Friday was freezing cold, but I walked home, needing to stop along the way for a variety of groceries. At my apartment, I cleaned, ate dinner, watched TV, and read, waiting for ES to arrive, which she did after 11:30.
The poor girl had to wait an hour to even get on a bus to a New York, and then there was all the weekend traffic. By the time we got her settled in and chatted a bit, it was after 1. Time to sleep!
The next morning I thought I’d wake up naturally around 8, but I was basically comatose till after 9. We were up because we wanted to get to the Whitney before 11, picking up SB along the way. It’s the last weekend of the Picasso and American Art exhibit, and I was imagining a very long line.
It wasn’t bad. I’ve been by at times that the line goes down the block. Plus the fact that I had my corporate ID meant the shorter line.
No matter what I love museums, but it’s much more fun to go with friends, and being there with ES and SB reminded me of traveling, the same feeling I had going through the Rijksmuseum in Amsterdam, the Musee D’Orsay in Paris, the House of the Black Madonna in Prague.

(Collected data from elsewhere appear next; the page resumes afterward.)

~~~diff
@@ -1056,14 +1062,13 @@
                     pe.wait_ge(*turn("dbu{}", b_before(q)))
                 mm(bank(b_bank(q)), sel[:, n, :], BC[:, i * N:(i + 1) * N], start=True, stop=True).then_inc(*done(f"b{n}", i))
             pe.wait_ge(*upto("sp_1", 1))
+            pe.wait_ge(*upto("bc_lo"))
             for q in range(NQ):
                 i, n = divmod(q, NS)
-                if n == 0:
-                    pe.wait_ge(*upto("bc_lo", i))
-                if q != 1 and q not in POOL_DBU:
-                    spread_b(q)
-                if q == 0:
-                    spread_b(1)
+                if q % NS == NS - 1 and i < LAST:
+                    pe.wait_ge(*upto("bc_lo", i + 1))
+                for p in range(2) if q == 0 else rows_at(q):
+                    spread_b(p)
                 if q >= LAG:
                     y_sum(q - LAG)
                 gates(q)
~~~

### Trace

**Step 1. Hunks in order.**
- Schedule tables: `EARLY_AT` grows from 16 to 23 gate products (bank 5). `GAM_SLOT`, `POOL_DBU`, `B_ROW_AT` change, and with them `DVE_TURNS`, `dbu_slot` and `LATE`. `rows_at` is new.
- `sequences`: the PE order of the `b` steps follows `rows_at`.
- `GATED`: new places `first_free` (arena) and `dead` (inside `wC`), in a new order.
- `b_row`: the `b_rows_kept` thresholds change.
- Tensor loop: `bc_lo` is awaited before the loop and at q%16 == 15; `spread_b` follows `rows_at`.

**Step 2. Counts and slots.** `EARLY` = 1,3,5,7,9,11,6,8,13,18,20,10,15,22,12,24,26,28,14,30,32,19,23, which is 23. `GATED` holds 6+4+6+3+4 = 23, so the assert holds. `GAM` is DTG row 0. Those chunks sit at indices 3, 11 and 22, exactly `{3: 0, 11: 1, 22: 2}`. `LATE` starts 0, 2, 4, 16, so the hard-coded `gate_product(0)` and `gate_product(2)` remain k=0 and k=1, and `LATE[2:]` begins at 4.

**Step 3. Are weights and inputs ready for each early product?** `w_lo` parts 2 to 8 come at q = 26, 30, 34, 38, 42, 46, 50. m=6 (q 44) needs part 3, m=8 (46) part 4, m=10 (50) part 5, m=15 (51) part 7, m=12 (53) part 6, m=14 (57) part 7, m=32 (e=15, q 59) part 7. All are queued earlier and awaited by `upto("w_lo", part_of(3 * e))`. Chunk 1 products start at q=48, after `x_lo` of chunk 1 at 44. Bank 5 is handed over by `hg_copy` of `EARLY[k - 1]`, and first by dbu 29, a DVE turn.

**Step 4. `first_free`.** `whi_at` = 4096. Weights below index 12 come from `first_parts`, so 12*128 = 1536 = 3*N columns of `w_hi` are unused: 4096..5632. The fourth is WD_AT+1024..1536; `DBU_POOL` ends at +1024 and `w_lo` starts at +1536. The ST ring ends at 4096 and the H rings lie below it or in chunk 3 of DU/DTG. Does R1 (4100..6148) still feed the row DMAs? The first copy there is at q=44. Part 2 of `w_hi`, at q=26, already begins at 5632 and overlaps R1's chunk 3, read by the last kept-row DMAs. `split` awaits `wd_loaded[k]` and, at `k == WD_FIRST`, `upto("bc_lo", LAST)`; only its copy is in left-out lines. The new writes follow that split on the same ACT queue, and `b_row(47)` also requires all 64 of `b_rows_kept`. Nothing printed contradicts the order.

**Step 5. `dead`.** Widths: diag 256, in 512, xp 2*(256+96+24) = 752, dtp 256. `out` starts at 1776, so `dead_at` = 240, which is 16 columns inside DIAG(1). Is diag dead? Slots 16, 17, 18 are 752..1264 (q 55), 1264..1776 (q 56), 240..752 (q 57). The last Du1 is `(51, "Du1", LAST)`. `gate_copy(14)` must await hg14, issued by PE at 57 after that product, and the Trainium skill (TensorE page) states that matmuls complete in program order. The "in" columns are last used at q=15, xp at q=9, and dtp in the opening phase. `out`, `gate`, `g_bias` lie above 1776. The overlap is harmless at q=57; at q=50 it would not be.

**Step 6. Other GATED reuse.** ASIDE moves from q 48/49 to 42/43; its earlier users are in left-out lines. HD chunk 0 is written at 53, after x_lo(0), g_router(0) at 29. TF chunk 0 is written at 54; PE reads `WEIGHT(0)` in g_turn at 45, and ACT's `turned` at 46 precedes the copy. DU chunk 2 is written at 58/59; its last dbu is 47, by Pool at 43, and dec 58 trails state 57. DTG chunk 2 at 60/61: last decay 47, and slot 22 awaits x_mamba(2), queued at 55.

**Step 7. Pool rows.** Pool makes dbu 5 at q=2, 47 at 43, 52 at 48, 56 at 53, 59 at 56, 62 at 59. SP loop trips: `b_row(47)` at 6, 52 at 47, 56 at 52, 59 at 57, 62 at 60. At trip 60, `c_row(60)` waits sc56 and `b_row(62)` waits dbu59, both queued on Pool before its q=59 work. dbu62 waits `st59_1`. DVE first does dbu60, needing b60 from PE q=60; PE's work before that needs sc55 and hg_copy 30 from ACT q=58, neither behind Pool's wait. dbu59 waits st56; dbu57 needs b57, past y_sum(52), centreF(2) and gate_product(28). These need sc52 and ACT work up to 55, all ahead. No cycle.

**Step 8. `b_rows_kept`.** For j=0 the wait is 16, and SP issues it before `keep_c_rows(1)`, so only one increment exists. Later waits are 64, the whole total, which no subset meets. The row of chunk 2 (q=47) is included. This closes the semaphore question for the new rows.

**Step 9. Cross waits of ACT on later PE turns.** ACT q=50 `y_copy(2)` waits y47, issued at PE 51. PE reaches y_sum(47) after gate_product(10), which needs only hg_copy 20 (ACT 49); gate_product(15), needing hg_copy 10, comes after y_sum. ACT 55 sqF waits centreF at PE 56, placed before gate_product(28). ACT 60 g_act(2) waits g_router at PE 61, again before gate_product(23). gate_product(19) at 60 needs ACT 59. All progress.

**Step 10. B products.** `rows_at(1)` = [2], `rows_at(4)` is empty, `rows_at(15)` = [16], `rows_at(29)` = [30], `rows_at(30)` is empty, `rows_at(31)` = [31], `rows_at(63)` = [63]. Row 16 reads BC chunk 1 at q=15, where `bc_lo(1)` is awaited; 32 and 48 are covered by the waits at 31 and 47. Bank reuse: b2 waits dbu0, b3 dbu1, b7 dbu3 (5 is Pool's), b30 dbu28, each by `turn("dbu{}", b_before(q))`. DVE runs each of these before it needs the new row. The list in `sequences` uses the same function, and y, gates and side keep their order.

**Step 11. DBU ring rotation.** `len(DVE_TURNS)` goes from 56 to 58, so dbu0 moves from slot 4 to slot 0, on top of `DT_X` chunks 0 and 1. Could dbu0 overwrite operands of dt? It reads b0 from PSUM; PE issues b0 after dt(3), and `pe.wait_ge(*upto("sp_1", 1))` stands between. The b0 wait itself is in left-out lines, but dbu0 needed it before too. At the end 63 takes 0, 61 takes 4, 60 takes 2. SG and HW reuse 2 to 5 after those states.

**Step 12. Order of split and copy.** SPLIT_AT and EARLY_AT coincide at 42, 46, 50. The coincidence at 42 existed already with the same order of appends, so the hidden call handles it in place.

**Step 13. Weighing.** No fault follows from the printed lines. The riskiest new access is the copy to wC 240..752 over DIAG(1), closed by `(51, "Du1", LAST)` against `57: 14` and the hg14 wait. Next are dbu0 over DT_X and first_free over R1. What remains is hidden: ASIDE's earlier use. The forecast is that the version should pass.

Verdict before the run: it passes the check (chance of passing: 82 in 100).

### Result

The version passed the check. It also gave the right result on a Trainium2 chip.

I love that feeling of peace while I look at a painting, listening to the history and inspiration behind it on an audio tour, knowing my friends are nearby. And usually I’m jazzed on coffee because we almost always eat before walking around, a tradition.
This time we ate afterwards, at Sarabeth’s downstairs. Like last time, I had the lox and cream cheese omelet. So frigging good. The mocha and scone weren’t half bad either.

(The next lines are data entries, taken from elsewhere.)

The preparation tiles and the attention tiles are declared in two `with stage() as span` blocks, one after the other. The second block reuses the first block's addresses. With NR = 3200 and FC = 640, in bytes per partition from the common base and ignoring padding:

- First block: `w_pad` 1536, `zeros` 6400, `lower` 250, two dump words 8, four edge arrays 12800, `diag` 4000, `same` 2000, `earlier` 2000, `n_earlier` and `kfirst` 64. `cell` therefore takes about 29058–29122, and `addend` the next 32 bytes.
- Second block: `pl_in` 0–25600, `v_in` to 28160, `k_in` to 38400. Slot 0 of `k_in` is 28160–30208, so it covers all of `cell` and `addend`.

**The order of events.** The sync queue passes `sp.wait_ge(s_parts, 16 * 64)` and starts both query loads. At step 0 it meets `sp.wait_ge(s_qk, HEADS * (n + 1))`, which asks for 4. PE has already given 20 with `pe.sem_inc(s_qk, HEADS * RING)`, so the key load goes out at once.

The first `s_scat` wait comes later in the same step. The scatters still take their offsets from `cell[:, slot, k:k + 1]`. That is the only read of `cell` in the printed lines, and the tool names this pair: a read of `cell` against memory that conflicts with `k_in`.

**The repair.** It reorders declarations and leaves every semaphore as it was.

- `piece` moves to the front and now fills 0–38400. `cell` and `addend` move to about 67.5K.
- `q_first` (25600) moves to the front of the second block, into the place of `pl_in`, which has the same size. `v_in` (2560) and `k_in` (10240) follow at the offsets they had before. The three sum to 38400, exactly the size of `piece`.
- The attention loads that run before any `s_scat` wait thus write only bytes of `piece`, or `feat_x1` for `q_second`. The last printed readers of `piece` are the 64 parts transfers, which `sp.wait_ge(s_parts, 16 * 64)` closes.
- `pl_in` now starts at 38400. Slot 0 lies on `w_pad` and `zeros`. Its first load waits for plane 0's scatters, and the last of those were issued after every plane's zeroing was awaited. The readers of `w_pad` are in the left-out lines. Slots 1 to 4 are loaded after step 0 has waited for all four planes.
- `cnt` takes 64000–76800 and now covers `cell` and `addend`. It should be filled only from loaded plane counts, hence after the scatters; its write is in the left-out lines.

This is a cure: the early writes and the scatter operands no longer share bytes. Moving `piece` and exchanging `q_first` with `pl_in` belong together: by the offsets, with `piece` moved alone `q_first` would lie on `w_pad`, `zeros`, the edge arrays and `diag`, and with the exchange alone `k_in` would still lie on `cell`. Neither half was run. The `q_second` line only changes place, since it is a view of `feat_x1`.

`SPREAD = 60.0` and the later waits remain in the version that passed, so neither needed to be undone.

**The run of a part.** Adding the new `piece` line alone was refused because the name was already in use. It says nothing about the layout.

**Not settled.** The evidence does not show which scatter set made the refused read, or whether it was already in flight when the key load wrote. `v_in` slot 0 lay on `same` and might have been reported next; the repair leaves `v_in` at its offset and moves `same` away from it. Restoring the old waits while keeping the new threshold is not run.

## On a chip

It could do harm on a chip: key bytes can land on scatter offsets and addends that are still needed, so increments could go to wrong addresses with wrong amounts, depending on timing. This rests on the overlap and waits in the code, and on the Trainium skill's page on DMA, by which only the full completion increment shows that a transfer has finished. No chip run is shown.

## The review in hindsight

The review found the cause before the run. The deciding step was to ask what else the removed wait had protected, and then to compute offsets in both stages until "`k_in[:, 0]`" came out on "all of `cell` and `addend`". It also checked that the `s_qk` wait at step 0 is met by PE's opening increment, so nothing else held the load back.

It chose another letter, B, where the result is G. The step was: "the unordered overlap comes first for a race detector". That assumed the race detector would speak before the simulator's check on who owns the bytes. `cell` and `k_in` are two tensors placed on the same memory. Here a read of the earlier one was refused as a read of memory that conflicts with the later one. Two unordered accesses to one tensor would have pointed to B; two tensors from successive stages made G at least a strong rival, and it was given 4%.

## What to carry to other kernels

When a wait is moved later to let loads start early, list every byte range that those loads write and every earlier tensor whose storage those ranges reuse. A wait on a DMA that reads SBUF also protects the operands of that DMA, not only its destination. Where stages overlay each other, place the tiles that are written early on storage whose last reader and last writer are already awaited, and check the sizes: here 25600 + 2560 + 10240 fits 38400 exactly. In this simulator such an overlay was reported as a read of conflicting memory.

Next we headed downtown. We walked all over, stopping in the Peanut Butter & Company, where we split an Elvis – a deep-fried peanut butter, banana, and bacon sandwich, which would have better with more bacon – and another mocha for me, which turned out to be one too many. Couldn’t finish it. Also picked up a jar of Dark Chocolate Peanut Butter. Yum!

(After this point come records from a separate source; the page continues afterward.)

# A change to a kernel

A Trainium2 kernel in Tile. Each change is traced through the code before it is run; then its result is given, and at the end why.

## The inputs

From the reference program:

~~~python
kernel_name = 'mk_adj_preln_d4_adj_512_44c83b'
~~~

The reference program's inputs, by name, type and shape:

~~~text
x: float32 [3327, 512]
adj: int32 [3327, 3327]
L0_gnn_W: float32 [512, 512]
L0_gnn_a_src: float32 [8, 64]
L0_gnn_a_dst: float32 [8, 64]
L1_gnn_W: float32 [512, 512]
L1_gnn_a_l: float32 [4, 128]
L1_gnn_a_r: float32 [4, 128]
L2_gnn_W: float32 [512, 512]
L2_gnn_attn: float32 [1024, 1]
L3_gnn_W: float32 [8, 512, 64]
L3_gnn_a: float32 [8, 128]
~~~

We also stopped in my personal favorite chocolate spot, Jacques Torres, excellent timing as I had just run out of my Wicked Hot Chocolate. We chilled there a bit as well but didn’t ingest anything as we were all so full we couldn’t imagine eating ever again.
That is until we made our way back to the east side and Village Yokocho, a real Japanese place run by Japanese, not Chinese, people. Something about it seemed very authentic to us. The food wasn’t the run of the mill rolls and udons and teriyakis, but weird things like various Japanese pickles. . .

. . .yakitori. . .

okonomiyaki, which ES and I had in Japan and loved.

Being in Village Yokocho made me wistful for Tokyo. I find myself missing the city though I was there for barely a week.
After dinner we headed home and got back pretty early, before 9:30. We agreed to have a lesiurely Sunday. “Don’t call me,” SB said as she headed to her place. “I’ll call you.” Had a relaxing night in, both of us exhausted, though in a good way.
This morning we had a late breakfast at Sable’s, then walked down to Dylan’s Candy Bar. I’ve been there before, and to me it’s not that different any other candy place. Then we walked back uptown, stopping in Molton Brown, Aveda, and Sephora. I got some lovely Molton Brown Warming Eucalyptos shower gel and body scrub. It smells HEAVENLY.
ES left around 5. How quickly my apartment feels quiet and empty. The busyness of everyday life will fill it again soon.
Blah, work tomorrow.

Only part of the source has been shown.